You might be wondering why the low score for presentation for what looks like a dandy whisky bottle. The low score stems from my discomfort with the brand messaging on the front and back of the bottle. The front of the bottle contains what appears to be part of a poem of sorts,
“I traded my tomorrows to remain in yesterday whiskey tears are falling now, each one cries another day …”
This is remarkably similar to the lyrics of the Dierks Bentley country song called “Whiskey Tears”
“I traded my tomorrows to remain in yesterday
Whiskey tears are falling here and each one cries her name”
(In fact similar lyrics are found in many country and western songs; although I have been informed by the brand owner that the lyrics are actually inspired by an old Gaelic folk song.)
The back label of the bottle goes on to tell us that,
“Ireland has been blessed with great poets, and playwrights down through the centuries. However, most, if not all of our great writers suffered from writer’s block. Many sought comfort and inspiration from “The water of Life”… Whiskey. It was said that when an Irish writer cried, he cried tears of Whiskey.
Writers Tears is a salute to these great writers with a style of whiskey that was popular in Joyce’s Dublin…”

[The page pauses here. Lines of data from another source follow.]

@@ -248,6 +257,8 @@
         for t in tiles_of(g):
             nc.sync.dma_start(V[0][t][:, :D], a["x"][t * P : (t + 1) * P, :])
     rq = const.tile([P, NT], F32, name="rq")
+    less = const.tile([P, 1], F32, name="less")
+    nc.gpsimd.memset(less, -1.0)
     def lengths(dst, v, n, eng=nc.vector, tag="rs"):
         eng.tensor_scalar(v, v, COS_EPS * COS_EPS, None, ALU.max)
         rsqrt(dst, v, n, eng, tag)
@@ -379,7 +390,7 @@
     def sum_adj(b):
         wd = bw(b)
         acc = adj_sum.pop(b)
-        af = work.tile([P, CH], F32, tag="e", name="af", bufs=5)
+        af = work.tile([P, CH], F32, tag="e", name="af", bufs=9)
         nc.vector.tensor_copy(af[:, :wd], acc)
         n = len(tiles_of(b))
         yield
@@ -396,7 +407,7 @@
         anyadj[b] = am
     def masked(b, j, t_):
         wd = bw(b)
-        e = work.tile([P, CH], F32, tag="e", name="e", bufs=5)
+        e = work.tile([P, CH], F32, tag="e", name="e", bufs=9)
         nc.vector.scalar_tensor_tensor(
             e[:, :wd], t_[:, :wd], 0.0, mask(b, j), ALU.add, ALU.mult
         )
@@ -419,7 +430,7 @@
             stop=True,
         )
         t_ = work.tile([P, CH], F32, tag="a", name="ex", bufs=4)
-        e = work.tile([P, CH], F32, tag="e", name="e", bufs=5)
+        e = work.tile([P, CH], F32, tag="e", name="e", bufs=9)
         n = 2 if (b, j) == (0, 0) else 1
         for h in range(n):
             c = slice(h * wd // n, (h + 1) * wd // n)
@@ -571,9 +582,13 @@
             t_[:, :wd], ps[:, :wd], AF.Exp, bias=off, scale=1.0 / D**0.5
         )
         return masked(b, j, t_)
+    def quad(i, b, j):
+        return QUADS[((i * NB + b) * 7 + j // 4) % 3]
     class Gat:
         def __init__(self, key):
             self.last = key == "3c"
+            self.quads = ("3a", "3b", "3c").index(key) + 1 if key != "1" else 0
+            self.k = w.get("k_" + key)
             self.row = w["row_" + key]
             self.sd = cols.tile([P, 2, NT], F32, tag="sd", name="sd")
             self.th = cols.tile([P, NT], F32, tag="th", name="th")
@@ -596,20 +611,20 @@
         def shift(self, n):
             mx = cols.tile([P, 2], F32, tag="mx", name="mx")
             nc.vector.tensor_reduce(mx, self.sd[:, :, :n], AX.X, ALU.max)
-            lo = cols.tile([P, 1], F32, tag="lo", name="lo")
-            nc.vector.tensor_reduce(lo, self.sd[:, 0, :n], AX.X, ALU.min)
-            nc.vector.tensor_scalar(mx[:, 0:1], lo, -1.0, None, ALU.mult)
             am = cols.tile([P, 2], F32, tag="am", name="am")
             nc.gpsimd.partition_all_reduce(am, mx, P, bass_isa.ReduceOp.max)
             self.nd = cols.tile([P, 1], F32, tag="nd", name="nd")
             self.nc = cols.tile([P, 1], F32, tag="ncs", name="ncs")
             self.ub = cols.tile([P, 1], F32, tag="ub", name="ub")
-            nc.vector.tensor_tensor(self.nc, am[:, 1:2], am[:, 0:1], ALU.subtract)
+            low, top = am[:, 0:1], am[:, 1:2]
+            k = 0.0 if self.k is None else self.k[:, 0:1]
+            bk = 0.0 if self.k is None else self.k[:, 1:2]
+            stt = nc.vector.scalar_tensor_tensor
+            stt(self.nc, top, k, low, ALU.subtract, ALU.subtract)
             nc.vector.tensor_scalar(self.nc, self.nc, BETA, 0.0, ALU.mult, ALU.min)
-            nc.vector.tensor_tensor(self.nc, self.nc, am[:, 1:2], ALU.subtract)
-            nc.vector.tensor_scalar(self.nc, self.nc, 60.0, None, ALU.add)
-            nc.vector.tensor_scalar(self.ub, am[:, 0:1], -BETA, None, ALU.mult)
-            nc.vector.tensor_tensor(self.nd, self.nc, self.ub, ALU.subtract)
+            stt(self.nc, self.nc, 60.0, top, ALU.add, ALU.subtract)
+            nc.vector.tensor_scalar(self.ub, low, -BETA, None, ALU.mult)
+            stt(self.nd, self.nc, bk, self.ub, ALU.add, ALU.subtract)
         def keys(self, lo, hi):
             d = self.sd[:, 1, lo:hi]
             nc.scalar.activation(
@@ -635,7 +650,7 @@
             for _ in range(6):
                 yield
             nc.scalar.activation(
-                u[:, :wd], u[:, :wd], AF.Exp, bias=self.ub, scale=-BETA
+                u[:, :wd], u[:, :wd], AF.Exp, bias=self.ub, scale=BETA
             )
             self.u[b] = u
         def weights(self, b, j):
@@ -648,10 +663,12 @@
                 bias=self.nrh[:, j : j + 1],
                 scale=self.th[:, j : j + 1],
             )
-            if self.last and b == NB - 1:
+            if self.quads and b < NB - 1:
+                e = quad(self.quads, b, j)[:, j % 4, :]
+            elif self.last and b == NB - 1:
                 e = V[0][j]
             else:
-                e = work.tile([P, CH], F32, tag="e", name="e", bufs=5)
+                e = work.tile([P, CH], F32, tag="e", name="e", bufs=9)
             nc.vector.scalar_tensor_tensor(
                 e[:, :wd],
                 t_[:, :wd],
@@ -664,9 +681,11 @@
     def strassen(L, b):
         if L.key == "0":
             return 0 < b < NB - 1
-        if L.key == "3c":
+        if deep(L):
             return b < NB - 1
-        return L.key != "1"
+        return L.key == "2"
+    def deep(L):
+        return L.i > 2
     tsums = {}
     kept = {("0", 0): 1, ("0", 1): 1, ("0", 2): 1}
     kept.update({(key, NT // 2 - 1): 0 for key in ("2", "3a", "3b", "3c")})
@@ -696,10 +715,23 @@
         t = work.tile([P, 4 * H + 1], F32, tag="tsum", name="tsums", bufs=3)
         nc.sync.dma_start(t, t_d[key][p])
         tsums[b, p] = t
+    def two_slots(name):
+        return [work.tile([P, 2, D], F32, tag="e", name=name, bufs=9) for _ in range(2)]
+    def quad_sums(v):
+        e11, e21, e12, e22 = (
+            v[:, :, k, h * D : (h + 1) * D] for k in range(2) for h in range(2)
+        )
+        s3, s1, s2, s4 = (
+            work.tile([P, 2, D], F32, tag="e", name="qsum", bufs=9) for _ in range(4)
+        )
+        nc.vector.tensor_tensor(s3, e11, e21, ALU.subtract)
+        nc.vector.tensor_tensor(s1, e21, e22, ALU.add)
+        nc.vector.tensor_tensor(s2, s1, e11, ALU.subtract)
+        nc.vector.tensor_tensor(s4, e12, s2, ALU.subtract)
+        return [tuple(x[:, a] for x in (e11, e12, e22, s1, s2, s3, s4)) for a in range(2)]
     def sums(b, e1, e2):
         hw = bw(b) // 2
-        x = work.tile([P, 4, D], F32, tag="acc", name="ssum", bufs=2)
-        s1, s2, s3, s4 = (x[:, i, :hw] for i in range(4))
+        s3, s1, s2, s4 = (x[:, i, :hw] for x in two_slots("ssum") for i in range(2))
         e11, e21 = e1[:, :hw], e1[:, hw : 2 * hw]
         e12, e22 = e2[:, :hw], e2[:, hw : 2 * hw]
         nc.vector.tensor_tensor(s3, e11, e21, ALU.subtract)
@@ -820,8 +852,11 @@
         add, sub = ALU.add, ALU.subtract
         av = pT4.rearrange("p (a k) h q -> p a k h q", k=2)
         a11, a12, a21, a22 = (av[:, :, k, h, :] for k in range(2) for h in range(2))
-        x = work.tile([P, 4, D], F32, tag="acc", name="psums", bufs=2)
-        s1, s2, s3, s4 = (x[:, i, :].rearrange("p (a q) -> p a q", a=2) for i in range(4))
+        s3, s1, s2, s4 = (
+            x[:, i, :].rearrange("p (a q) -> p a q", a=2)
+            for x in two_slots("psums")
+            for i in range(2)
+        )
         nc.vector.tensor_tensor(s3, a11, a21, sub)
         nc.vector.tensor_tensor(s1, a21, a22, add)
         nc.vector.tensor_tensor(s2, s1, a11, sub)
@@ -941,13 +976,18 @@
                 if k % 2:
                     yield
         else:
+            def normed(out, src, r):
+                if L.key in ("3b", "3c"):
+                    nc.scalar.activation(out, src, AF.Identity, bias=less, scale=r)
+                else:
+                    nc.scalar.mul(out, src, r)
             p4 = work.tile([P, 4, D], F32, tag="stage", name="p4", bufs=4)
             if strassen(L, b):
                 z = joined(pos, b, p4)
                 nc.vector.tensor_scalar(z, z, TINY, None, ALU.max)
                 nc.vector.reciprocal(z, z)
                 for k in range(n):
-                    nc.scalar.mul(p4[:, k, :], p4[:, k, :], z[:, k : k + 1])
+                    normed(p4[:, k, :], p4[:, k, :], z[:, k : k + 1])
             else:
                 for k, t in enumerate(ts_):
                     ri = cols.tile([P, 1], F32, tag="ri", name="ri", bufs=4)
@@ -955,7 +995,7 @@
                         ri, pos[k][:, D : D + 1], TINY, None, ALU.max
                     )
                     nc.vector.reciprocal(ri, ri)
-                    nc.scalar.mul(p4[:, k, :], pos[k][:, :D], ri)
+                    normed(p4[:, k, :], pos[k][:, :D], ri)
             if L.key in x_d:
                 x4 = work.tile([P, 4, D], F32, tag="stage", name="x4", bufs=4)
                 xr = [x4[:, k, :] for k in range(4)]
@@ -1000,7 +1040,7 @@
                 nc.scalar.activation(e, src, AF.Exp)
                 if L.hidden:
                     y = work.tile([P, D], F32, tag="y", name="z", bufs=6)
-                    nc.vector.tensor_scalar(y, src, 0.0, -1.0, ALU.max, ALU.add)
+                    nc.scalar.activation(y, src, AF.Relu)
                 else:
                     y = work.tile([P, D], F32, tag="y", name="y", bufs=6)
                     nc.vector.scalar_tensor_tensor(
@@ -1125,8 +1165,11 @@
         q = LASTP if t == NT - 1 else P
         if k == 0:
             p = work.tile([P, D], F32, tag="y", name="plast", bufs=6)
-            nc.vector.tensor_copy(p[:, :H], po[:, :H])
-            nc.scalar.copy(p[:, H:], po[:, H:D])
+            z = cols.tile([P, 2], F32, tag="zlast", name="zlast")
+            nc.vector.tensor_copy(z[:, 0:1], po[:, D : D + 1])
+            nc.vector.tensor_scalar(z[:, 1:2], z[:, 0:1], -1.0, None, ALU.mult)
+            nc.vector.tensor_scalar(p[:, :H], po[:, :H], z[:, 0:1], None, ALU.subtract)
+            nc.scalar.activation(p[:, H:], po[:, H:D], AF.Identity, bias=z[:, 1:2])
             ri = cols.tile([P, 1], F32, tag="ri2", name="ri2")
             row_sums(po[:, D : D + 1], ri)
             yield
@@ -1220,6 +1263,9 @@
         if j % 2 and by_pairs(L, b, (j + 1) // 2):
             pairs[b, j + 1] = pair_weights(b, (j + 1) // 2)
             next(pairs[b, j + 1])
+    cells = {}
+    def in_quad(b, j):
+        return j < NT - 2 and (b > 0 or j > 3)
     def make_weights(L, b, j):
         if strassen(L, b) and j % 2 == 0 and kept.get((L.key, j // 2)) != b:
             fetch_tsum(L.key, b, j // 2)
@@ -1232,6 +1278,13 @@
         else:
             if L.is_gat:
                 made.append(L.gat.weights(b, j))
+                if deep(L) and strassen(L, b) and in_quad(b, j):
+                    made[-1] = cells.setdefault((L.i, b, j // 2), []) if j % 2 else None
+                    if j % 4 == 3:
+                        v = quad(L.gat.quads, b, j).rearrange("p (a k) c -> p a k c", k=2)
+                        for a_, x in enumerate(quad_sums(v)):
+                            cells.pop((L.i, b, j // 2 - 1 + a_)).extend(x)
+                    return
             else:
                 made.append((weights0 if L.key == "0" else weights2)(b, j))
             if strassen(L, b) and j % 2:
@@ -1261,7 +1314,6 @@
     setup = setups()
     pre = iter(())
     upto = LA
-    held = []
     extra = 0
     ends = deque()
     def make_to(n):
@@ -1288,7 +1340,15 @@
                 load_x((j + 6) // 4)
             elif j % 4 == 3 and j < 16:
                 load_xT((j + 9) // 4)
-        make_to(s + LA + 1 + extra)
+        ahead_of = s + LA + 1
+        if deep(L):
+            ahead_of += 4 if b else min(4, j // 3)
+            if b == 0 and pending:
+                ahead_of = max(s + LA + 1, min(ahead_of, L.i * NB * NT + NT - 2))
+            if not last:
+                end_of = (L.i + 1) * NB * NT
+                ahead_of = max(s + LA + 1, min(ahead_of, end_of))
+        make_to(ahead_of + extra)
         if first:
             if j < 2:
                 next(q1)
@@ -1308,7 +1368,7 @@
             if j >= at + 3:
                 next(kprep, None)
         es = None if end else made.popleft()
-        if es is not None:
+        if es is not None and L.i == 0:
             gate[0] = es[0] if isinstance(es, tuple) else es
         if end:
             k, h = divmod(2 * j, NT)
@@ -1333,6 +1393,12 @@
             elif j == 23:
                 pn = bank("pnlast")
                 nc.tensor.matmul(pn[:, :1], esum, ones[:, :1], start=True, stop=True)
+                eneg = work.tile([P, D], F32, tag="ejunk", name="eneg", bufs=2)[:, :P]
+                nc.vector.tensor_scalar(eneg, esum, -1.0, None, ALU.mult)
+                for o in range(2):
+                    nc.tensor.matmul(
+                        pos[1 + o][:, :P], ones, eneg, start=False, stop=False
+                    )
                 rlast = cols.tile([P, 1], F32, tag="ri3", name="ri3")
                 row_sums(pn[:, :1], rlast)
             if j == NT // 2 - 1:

I am troubled by these statements on the front and back labels which seem to imply that like Ireland’s great poets and writers, we should perhaps turn to a bottle of whiskey for inspiration when life places obstacles in our path. This doesn’t fit my idea of socially responsible brand messaging.
In the Glass 9/10
Putting aside my feelings about the flawed messaging on the bottle, what is inside the bottle is remarkable. As always, I began my examination with the whiskey in the glass. The colour of the whiskey is a bright golden amber which to me seems to hint at a vibrant character within the glass.

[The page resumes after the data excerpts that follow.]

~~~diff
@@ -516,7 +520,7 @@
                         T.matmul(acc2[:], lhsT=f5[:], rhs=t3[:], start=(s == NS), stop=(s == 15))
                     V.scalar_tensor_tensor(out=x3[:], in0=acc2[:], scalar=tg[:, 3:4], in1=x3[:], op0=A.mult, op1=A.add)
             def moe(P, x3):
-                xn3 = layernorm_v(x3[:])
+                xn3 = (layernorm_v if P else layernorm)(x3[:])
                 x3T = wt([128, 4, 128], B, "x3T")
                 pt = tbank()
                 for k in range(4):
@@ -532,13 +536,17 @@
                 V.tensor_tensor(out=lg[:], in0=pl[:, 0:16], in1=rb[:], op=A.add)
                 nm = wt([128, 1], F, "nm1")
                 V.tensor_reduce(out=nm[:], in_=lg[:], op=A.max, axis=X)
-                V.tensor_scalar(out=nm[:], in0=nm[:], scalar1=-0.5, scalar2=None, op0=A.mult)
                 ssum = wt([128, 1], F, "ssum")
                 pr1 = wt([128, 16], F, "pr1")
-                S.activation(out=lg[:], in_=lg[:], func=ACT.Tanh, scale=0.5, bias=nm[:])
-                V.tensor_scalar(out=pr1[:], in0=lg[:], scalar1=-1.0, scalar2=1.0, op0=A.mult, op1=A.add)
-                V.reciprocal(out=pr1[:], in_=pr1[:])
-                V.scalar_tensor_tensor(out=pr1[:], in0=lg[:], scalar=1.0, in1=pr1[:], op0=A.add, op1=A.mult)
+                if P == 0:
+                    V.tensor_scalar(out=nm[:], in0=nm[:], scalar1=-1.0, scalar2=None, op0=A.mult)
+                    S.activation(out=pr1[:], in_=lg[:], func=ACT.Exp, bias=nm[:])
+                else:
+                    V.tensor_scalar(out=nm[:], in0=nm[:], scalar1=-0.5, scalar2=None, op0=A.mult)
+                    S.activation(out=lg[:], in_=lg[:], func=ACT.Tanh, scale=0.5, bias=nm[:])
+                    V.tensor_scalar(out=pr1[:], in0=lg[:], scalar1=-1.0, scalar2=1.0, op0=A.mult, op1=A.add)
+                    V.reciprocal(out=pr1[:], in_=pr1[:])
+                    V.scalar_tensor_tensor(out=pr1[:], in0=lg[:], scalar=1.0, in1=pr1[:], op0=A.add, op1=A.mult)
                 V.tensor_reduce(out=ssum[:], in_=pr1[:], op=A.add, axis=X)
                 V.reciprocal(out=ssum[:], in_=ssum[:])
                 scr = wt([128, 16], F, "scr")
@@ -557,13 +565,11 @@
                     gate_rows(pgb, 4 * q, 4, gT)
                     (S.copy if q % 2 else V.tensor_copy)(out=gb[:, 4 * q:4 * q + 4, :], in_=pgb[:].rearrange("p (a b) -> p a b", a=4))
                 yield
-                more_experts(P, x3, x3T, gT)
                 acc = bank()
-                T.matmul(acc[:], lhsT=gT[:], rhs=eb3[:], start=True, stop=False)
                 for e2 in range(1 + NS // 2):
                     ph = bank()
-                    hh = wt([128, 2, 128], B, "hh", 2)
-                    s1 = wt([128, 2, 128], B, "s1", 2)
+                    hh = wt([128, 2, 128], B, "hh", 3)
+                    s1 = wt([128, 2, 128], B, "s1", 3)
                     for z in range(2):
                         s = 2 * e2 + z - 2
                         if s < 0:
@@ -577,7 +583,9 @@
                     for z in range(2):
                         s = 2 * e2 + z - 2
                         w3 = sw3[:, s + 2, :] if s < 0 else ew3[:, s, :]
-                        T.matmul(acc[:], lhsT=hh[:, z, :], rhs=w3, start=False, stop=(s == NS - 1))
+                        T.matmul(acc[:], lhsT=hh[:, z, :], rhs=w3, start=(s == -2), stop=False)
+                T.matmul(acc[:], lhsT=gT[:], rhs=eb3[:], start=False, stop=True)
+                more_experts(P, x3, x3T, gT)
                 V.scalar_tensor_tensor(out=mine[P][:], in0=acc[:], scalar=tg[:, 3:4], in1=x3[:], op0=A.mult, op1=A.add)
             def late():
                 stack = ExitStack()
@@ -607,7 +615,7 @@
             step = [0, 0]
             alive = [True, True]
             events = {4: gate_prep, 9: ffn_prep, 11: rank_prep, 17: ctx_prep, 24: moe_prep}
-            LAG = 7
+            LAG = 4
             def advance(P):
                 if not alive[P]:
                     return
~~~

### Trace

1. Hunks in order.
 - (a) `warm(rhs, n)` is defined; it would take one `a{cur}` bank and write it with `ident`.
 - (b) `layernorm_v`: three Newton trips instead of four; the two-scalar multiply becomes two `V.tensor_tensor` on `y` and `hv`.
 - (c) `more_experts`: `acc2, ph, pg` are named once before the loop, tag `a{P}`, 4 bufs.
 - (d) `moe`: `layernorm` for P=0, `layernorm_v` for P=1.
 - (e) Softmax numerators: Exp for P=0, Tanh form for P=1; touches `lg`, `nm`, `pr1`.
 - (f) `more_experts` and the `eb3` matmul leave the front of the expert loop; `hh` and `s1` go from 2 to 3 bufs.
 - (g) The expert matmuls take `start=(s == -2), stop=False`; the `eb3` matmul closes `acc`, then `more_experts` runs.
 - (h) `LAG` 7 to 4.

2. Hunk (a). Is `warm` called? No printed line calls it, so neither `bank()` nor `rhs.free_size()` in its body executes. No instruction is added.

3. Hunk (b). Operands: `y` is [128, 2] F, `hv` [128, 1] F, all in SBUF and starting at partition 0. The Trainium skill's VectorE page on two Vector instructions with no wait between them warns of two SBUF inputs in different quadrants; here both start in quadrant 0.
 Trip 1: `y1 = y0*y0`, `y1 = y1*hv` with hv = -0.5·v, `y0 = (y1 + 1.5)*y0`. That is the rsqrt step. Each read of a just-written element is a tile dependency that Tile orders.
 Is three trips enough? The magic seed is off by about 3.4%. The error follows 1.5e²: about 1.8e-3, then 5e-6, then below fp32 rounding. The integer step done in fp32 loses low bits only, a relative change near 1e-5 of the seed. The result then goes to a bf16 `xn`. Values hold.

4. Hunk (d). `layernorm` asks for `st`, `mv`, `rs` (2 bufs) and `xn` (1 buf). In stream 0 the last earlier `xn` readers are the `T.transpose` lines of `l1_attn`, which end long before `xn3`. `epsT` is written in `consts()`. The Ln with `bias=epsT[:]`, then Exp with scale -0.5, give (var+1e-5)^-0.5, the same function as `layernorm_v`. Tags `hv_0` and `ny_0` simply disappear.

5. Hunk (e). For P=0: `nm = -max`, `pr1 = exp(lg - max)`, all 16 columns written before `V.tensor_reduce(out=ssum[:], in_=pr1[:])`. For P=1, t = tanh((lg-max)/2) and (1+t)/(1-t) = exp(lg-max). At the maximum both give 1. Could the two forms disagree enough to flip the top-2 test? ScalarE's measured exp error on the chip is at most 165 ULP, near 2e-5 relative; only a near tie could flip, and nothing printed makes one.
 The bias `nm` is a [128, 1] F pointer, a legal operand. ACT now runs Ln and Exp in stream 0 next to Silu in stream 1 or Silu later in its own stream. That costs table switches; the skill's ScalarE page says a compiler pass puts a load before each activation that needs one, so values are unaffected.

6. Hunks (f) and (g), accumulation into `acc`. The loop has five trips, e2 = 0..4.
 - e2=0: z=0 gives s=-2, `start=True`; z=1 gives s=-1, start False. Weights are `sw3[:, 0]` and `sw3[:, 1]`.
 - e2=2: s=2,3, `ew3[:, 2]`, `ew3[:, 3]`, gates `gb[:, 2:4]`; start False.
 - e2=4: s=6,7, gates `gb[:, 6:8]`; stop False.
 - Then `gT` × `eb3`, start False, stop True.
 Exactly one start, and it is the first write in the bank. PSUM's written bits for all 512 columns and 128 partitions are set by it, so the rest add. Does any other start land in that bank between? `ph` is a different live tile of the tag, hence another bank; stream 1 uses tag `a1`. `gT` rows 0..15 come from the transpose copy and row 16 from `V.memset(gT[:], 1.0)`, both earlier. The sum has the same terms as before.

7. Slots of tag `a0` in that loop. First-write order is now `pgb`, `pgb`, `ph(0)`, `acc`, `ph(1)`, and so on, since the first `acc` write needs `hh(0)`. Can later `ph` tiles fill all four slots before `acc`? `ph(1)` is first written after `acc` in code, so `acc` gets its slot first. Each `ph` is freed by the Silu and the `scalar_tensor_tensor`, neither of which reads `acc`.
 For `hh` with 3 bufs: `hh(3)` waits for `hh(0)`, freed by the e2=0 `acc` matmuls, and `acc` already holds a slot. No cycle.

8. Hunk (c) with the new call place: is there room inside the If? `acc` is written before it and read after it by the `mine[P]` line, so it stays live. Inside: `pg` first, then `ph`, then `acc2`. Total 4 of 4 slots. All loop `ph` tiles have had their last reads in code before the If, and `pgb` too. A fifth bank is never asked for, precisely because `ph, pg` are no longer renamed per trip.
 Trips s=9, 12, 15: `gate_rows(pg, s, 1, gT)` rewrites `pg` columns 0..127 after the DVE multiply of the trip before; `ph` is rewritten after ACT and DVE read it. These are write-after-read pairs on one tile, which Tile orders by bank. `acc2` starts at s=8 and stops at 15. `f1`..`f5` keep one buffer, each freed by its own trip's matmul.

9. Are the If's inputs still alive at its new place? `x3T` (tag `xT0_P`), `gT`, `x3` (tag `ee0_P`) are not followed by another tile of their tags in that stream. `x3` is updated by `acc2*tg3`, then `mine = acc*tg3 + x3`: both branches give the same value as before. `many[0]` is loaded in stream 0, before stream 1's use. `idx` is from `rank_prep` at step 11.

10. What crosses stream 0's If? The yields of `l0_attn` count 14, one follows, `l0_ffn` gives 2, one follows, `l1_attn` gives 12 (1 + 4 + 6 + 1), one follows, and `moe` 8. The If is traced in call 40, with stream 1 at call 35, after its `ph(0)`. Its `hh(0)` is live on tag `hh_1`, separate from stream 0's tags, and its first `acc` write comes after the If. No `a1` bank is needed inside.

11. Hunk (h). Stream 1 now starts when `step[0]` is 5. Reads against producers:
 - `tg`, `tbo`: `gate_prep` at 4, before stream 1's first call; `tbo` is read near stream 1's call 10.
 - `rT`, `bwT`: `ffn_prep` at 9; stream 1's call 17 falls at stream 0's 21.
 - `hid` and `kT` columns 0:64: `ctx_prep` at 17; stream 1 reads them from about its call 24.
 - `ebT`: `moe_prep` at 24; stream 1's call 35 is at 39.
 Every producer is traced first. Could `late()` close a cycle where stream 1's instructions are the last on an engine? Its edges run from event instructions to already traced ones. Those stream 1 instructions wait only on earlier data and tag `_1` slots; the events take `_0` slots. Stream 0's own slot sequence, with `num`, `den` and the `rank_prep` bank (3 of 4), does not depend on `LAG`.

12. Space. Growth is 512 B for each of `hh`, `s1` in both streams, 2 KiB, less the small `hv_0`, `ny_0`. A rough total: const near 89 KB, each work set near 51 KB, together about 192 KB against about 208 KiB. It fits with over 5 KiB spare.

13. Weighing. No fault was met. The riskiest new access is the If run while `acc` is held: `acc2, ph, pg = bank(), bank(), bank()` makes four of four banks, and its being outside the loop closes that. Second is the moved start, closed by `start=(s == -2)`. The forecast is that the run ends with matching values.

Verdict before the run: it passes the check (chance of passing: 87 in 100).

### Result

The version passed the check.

The initial aroma from the glass has a bit of a bourbon flair complemented by honeyed butterscotch, punky Halloween toffee, oak spices, and obvious taints of vanilla and almond. There is a bit of citrus orange peel in the air and an underlying herbal element which to me has a resemblance to freshly cut lowland hay, willow thickets, and those lush ferns that grow near wetlands. As well there is a flamboyance to the Whiskey as all of these scents and smells seem to play with each other joyfully in the breezes above the glass.
In the Mouth 54/60
The whiskey enters the mouth with soft punky pot-still caramel flavours which are enlivened by oak spice and fruity citrus peel. We have a solid path of vanilla weaving its way through the oak and caramel, and some very nice honey accents. Almond and marmalade flavours weigh in for good measure, and underneath everything else is a lovely maltiness which seems to anchor the whisky and tie everything together.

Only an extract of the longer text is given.